Navigating the workplace can be stressful — especially for individuals dealing with anxiety.
Deibler, a licensed clinical psychologist and the executive director of The Center for Emotional Health of Greater Philadelphia, notes that avoidance is a major factor in maintaining anxiety.
“Thus, those who struggle with anxiety should strive to fully participate in life, despite their bodily experience of anxiety — anywhere at anytime,” Deibler says. “Being willing to fully experience themselves and their private experiences (thoughts, feelings, physical sensations, etc.) and being accepting of that range of experiences while continuing to act on with what is important to them will lead them to in the direction of ceasing the struggle with anxiety.”
Deibler provided Business Insider with some crucial tips — from symptom management strategies to changing your entire mindset — for handling anxiety in the workplace.
Stifling your feelings is counterproductive.
“Everyone experiences anxiety,” Deibler says. “It is a normal response to stress.

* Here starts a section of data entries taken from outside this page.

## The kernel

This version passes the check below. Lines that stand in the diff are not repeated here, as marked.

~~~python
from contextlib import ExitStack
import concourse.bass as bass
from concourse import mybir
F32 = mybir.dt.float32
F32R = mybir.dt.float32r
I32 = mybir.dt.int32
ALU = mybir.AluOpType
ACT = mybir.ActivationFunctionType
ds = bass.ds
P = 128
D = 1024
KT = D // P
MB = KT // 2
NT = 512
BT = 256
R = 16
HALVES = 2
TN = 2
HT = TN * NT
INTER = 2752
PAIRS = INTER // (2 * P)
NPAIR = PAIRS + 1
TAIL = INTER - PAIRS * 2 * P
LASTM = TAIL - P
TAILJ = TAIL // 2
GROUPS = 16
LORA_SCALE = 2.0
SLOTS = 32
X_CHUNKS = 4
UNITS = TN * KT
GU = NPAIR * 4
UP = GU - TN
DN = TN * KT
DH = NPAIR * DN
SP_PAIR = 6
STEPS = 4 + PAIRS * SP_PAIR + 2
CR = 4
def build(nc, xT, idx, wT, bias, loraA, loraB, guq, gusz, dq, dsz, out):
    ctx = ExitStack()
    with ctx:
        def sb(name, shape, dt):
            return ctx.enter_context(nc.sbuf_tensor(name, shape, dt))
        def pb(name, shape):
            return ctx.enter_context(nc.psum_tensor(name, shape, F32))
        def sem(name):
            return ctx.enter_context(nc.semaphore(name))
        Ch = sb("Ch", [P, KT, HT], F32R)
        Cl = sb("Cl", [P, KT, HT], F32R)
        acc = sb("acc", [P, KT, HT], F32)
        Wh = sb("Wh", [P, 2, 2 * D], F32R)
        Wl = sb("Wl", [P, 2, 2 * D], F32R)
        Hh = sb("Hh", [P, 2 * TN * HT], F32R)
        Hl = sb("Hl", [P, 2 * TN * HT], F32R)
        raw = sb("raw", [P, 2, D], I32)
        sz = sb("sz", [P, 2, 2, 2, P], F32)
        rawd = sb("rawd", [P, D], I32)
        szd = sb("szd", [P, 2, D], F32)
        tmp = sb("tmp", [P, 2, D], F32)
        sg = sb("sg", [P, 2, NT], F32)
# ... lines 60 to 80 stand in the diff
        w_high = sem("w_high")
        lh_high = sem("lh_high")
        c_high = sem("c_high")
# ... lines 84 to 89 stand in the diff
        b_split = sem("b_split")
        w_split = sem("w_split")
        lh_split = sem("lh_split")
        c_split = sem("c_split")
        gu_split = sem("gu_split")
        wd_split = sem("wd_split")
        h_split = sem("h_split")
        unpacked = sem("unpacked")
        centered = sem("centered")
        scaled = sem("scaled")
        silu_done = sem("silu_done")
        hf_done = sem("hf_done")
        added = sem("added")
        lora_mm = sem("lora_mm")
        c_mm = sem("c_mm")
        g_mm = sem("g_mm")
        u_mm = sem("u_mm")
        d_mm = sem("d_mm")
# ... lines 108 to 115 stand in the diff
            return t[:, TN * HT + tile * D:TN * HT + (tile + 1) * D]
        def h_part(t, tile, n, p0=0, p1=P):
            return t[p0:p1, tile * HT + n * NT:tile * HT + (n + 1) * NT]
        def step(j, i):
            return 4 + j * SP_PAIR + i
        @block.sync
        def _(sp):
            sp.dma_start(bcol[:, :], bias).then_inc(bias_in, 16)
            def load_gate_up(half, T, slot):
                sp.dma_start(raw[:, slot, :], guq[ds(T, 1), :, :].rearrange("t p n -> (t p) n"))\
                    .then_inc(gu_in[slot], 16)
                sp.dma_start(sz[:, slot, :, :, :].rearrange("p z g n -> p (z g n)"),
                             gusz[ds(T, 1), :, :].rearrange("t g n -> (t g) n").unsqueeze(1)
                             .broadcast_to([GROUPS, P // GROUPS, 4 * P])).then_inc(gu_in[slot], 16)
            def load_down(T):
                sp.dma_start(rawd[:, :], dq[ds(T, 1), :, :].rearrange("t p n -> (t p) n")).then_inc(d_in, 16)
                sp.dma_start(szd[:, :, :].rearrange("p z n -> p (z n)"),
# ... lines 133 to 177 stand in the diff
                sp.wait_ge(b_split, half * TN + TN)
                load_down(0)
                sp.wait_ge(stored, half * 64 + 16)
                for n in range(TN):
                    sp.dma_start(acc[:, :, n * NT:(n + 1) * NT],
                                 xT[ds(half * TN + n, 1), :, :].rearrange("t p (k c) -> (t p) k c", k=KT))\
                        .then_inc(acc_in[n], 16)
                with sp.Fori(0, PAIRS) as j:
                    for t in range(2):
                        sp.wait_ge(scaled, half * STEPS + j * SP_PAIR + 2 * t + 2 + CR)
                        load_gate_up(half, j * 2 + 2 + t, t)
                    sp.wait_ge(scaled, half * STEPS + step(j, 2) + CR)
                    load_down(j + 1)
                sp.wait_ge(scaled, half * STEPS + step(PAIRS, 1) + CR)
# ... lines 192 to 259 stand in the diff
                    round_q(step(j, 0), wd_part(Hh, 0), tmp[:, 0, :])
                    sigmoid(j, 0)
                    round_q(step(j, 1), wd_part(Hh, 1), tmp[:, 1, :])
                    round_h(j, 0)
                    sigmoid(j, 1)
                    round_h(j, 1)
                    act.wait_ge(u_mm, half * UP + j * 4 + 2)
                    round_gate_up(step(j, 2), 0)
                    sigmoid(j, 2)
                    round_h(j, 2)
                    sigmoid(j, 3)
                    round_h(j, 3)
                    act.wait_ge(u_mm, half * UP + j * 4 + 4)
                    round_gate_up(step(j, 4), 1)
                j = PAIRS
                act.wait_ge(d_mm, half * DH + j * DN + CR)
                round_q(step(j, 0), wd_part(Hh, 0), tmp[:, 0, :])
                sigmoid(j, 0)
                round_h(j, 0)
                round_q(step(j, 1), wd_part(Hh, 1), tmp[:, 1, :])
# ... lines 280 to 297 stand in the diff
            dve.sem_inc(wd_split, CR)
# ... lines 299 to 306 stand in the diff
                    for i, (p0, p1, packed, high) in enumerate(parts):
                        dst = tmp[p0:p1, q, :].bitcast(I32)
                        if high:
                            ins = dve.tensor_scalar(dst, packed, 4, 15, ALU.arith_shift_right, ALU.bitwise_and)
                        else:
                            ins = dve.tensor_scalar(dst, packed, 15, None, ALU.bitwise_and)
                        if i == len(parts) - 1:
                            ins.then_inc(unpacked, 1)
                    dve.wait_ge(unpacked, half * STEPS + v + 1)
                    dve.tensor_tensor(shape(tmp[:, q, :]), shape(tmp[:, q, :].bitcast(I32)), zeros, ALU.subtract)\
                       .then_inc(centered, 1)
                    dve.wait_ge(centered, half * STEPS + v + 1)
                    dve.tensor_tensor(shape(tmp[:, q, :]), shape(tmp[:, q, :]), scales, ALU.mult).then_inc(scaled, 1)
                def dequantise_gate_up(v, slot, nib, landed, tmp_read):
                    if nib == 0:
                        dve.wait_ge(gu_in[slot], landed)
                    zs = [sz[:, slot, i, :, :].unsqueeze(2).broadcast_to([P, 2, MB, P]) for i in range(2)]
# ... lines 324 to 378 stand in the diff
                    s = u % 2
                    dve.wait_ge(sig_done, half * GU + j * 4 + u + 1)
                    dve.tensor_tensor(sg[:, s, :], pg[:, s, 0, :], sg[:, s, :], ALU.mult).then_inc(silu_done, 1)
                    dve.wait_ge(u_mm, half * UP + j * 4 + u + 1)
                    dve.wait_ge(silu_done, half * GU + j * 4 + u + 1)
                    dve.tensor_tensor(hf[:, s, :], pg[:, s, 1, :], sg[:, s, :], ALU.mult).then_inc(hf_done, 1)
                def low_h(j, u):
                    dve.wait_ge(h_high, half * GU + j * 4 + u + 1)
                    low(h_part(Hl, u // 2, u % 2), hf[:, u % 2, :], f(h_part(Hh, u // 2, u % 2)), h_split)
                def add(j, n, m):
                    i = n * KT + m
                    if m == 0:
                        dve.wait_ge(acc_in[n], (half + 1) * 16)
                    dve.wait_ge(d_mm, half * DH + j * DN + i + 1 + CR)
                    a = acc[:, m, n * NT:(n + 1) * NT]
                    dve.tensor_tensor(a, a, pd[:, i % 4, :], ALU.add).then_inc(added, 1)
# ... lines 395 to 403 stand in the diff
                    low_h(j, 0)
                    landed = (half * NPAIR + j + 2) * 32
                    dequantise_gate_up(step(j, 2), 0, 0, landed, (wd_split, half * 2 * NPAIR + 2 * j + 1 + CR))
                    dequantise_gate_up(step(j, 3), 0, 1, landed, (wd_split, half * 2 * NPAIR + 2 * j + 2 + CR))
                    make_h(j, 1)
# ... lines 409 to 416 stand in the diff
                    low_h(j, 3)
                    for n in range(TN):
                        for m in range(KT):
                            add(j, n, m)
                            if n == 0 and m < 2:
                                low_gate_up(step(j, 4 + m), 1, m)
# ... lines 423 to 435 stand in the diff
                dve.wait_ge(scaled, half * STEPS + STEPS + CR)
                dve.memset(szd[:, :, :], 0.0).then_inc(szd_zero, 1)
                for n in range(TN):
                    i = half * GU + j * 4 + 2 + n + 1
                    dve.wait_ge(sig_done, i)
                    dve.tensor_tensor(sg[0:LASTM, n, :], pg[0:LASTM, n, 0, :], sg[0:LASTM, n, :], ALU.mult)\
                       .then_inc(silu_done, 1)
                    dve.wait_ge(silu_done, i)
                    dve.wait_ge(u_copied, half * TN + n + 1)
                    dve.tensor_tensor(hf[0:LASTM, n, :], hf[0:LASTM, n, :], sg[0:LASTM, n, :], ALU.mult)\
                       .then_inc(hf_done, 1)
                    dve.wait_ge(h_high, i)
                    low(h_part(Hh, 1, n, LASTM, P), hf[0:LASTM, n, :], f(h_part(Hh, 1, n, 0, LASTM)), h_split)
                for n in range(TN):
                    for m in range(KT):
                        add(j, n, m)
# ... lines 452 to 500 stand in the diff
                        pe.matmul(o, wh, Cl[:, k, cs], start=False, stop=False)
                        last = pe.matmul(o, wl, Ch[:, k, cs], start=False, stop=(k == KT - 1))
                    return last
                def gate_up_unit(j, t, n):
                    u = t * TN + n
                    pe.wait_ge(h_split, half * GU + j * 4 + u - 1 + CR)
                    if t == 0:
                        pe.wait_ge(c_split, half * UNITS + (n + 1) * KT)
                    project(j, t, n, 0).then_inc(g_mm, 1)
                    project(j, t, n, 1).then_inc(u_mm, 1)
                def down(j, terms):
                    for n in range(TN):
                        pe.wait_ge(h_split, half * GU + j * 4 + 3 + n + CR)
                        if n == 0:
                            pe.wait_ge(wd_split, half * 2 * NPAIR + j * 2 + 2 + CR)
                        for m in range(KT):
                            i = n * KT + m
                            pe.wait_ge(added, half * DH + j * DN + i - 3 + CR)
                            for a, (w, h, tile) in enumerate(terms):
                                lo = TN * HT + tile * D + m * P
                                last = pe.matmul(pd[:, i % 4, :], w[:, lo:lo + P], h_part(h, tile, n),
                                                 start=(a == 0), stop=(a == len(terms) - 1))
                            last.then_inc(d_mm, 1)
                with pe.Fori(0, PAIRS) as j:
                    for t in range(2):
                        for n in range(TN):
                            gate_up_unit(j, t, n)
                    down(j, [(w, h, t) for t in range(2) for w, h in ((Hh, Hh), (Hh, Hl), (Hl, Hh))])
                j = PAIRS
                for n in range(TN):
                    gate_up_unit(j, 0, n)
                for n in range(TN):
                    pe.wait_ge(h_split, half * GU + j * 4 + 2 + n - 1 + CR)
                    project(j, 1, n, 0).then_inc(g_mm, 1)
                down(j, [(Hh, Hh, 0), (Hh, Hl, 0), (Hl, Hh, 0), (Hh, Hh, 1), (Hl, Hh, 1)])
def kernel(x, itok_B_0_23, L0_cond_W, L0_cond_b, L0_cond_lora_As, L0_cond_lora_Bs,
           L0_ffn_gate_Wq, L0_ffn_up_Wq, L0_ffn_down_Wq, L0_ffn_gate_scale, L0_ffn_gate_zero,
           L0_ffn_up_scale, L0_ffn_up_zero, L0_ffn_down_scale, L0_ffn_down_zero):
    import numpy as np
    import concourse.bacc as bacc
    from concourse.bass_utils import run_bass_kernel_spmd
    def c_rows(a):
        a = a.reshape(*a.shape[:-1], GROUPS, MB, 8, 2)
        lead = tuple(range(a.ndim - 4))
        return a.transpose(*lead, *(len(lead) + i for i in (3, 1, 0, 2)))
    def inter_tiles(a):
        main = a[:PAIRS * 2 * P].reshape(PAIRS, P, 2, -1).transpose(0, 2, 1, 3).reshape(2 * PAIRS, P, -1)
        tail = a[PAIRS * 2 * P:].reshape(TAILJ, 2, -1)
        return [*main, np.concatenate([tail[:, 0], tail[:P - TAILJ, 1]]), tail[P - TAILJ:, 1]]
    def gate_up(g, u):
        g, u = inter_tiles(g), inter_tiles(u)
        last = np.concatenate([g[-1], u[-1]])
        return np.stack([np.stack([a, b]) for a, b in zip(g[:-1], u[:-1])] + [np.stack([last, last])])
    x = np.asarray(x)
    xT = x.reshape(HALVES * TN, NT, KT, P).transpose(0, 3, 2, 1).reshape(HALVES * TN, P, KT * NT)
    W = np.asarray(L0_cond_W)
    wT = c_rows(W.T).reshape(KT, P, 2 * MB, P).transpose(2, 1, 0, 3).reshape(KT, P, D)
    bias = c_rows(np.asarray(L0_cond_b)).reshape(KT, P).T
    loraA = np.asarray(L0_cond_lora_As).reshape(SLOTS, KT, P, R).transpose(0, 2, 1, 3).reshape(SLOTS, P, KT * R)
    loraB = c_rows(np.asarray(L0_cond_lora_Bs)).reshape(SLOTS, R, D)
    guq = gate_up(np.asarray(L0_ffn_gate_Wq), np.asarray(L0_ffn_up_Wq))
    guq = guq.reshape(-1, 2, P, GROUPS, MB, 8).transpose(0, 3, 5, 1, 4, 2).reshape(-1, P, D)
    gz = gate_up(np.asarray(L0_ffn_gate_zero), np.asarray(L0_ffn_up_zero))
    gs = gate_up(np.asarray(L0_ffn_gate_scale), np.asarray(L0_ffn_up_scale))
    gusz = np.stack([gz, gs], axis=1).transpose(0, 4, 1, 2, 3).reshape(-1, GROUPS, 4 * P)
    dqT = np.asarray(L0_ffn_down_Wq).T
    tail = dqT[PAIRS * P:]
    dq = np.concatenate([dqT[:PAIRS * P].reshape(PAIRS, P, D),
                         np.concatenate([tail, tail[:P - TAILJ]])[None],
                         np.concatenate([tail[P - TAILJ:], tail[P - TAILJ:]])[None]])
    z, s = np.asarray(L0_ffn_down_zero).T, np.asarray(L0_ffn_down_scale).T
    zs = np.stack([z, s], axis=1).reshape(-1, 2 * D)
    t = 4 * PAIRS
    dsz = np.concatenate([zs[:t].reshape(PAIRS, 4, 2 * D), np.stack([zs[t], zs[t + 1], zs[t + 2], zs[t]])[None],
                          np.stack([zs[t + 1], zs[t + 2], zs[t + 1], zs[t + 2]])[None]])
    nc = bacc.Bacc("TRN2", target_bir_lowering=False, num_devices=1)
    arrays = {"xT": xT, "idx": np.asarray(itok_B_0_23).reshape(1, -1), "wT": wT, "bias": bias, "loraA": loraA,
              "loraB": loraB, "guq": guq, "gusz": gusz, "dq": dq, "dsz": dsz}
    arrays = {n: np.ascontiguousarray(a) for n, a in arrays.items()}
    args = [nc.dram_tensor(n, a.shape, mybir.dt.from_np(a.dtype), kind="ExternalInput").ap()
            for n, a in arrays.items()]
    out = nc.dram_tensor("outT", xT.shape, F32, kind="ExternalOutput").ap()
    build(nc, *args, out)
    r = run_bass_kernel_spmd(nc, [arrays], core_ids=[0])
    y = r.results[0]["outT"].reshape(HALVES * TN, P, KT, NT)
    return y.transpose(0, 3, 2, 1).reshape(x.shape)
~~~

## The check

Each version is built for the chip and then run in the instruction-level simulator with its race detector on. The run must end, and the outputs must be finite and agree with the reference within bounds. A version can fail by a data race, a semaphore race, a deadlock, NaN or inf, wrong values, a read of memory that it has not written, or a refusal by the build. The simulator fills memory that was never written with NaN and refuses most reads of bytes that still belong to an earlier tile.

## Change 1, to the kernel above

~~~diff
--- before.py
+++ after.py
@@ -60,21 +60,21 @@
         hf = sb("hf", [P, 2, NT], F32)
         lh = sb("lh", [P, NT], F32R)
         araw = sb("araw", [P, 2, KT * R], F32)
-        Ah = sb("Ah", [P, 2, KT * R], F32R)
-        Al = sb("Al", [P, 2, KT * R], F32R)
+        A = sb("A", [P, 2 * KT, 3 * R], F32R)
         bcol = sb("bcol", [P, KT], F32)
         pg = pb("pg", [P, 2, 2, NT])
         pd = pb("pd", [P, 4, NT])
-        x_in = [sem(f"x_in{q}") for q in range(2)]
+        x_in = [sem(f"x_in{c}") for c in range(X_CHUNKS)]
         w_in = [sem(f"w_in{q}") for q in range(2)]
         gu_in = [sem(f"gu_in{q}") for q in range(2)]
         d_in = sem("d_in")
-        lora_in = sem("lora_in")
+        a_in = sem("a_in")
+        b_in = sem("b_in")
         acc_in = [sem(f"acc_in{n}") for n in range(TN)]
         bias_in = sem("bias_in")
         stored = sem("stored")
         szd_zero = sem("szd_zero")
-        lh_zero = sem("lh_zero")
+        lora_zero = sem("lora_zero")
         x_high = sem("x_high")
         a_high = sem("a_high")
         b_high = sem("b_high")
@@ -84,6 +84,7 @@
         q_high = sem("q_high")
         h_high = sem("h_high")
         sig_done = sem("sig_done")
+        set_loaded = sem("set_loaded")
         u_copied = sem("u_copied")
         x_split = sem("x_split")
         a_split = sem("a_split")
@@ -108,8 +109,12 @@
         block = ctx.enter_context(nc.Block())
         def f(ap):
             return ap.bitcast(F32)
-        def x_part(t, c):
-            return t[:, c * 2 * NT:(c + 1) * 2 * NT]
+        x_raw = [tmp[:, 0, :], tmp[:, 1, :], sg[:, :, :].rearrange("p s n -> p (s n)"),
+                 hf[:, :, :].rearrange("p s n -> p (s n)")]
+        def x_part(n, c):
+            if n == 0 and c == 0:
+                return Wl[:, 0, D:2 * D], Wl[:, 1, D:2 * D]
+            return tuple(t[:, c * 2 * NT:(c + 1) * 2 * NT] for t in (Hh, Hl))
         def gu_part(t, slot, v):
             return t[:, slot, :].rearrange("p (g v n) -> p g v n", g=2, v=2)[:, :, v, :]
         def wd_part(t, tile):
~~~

Let it in when it shows up. Practice acceptance. Rather than trying to push it away (which tends to be futile, resulting in feeling more overwhelmed and less in control), make room for anxiety. It is showing up to try to bring your attention to something.”
Deibler says that, by allowing space for some anxiety at work, you’ll render it less bothersome in the long run.
Check in with yourself once in a while.
“Examine anxiety with curiosity when it shows up, rather than rejecting it,” says Deibler. “What do you notice when it shows up? What are you thinking and feeling?”
Confront your anxieties head on. If you’re nervous about public speaking, take point on a presentation. If you’re afraid of talking to your coworkers, try to strike up a conversation.
“Push yourself to enter situations that lead to anxiety in order to demonstrate to yourself that you can persevere and succeed despite anxiety,” Deibler says. “Exposing yourself to anxiety provoking situations, rather than avoiding them, helps to change your relationship to anxiety and increase your confidence in these situations.”
Don’t forget to take care of yourself.
“Attend to your own feelings and healthy lifestyle practices: good nutrition, sleep, and exercise are important to well-being, resilience, and healthy stress management,” Deibler says.
Sometimes, you can’t trust yourself.
“Our minds like to constantly tell stories, analyze, judge, give advice, and criticize,” Deibler says. “Sometimes these thoughts are supremely unhelpful to us. Observe what your mind does. Notice the thoughts. Note that they are not objective truths. You get to decide whether the thoughts are worthy of your attention.”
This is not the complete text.